As a result of involved interrelations between the circuit topology and its electrical characteristics, simultaneous optimization of geometry parameters by means of numerical algorithms becomes imperative to achieve the best possible performance of the structure. In fact, numerical optimization allows proper handling of several objectives and constraints over multi-dimensional parameter spaces. Yet, it is an expensive process as even local optimization involves a considerable number of system evaluations. In many cases, including multimodal tasks13,14,15, multi-criterial design16, or the lack of good starting points17,18, globalized search is necessary, which makes the optimization problem even more challenging.

Undoubtedly, the most popular global optimization methods today are population-based nature-inspired algorithms19,20,21. Their roots can be tracked back to late 1960s22, and eventually dominated global search practice since 2000s23,24,25,26,27. Over the last years, the number of nature-inspired algorithms has been growing tremendously (firefly algorithm28, harmony search29, and others30,31,32,33,34,35,36). Population-based methods capitalize on exchanging information between the members of the candidate solution set37,38,39, but also generating new data using exploitative operators40. Avoiding local minima is facilitated by including randomness in various forms41,42. Typically, nature-inspired algorithms are straightforward to implement, yet, their computational efficiency is poor: a single optimization run may require from a few hundreds to many thousands of objective function evaluations, which becomes a serious problem when the system of interest is to be evaluated using full-wave EM simulation.

In high-frequency design, practical applicability of the aforementioned global search algorithms is limited to cases in which the objective function is computationally cheap (e.g., analytical array factor models for array pattern synthesis43), EM simulation is relatively cheap (e.g., a few seconds), or a parallelization is possible. An alternative is utilization of surrogate modelling methods44,45. Among many possibilities, kriging46, Gaussian process regression47, neural networks48,49,50, and polynomial chaos expansion51, seem to be the most popular. In a practical setup, the surrogate acts as a fast predictor, and it is often refined using the EM simulation data accumulated during the optimization process52. Surrogates can also be used in combination with machine learning methods53, or for parameter space pre-screening54.

The employment of data-driven surrogates in the context of global optimization is limited by the curse of dimensionality, and by nonlinearity of the microwave component responses.

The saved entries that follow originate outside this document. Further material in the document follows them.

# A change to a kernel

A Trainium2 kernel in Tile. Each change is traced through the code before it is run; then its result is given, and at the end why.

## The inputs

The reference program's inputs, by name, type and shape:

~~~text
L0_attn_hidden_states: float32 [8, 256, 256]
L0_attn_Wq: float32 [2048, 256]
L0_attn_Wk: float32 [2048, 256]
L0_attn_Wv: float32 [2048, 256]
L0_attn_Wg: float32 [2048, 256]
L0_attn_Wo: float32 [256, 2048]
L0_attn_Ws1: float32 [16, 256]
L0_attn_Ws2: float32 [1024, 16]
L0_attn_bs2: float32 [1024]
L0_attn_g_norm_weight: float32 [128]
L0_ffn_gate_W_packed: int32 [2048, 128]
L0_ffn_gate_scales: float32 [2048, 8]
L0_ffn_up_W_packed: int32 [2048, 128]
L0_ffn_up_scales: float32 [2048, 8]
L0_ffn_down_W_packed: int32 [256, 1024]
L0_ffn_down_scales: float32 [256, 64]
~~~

In practice, only devices described by a few parameters of relatively narrow ranges can be handled55,56. A considerable extension of the applicability range of the surrogates can be achieved using the recently proposed performance-driven modelling methods57,58,59, where the model is only constructed along a specified manifold (in the following, we use the term “manifold” to describe a curved surface in a multi-dimensional space), corresponding to designs that are optimum with respect to the assumed performance figures57. Constraining the domain allows for setting up reliable models over wide ranges of geometry, material, and operating parameters of the system at hand at a low computational cost. This is possible by utilizing a two-step process, where the parameter space is first mapped into a low-dimensional manifold using an auxiliary inverse model. The final surrogate is then established in the vicinity of the said manifold, which is of dramatically smaller volume than the original space. The performance-driven concept has been also generalized to variable-fidelity case60. Another method, recently introduced to accelerate EM-based optimization and modelling procedures, is the response feature technique61, where the design (modelling) objectives are expressed in terms of characteristic points of the system outputs62. Due to a weakly-nonlinear dependence between the characteristic point coordinates and geometry parameters, considerable savings can be achieved61,62,63.

This work discusses a novel methodology for global parameter optimization of microwave components. The proposed approach relies on identification of the most promising regions of the search space using inverse regression model set up using pre-selected random observables. The inverse model identification capitalizes on response feature technology, which is critical to handle intrinsically non-linear circuit characteristics in a computationally feasible manner. The initial design yielded by the regression model predictions is locally tuned using the trust-region gradient-based algorithm. Numerical verification of the procedure is executed using several microstrip circuits, including two rat-race couplers and a dual-band power divider. The findings confirm the global search capability of the presented framework while retaining low computational cost, comparable to strictly local optimization. At the same time, our algorithm is shown to outperform multiple-start gradient search as well as population-based metaheuristics (here, particle swarm optimization). The major novelties of the proposed globalized optimization approach include: (1) the development of a rapid procedure for identification of the promising regions of the parameter space, incorporating the response feature technology and inverse surrogates, (2) combining feature-based predictions with analytical trend functions utilized in the second stage of the search process to yield reasonable starting point for further (local) parameter tuning, (3) enabling globalized search at the cost comparable with local (e.g., gradient-based) optimization, and significantly lower than nature-inspired algorithms, (4) comprehensive demonstration of the efficacy of the method using real-world case studied, as well as benchmarking against a variety of reference methods. To the best knowledge of the authors, no similar method has been available in the literature thus far, especially in terms of combining reliability with computational efficiency. Furthermore, as the method does not rely on forward surrogate models, it is more immune to dimensionality issues than state-of-the-art (data-driven) surrogate-assisted approaches.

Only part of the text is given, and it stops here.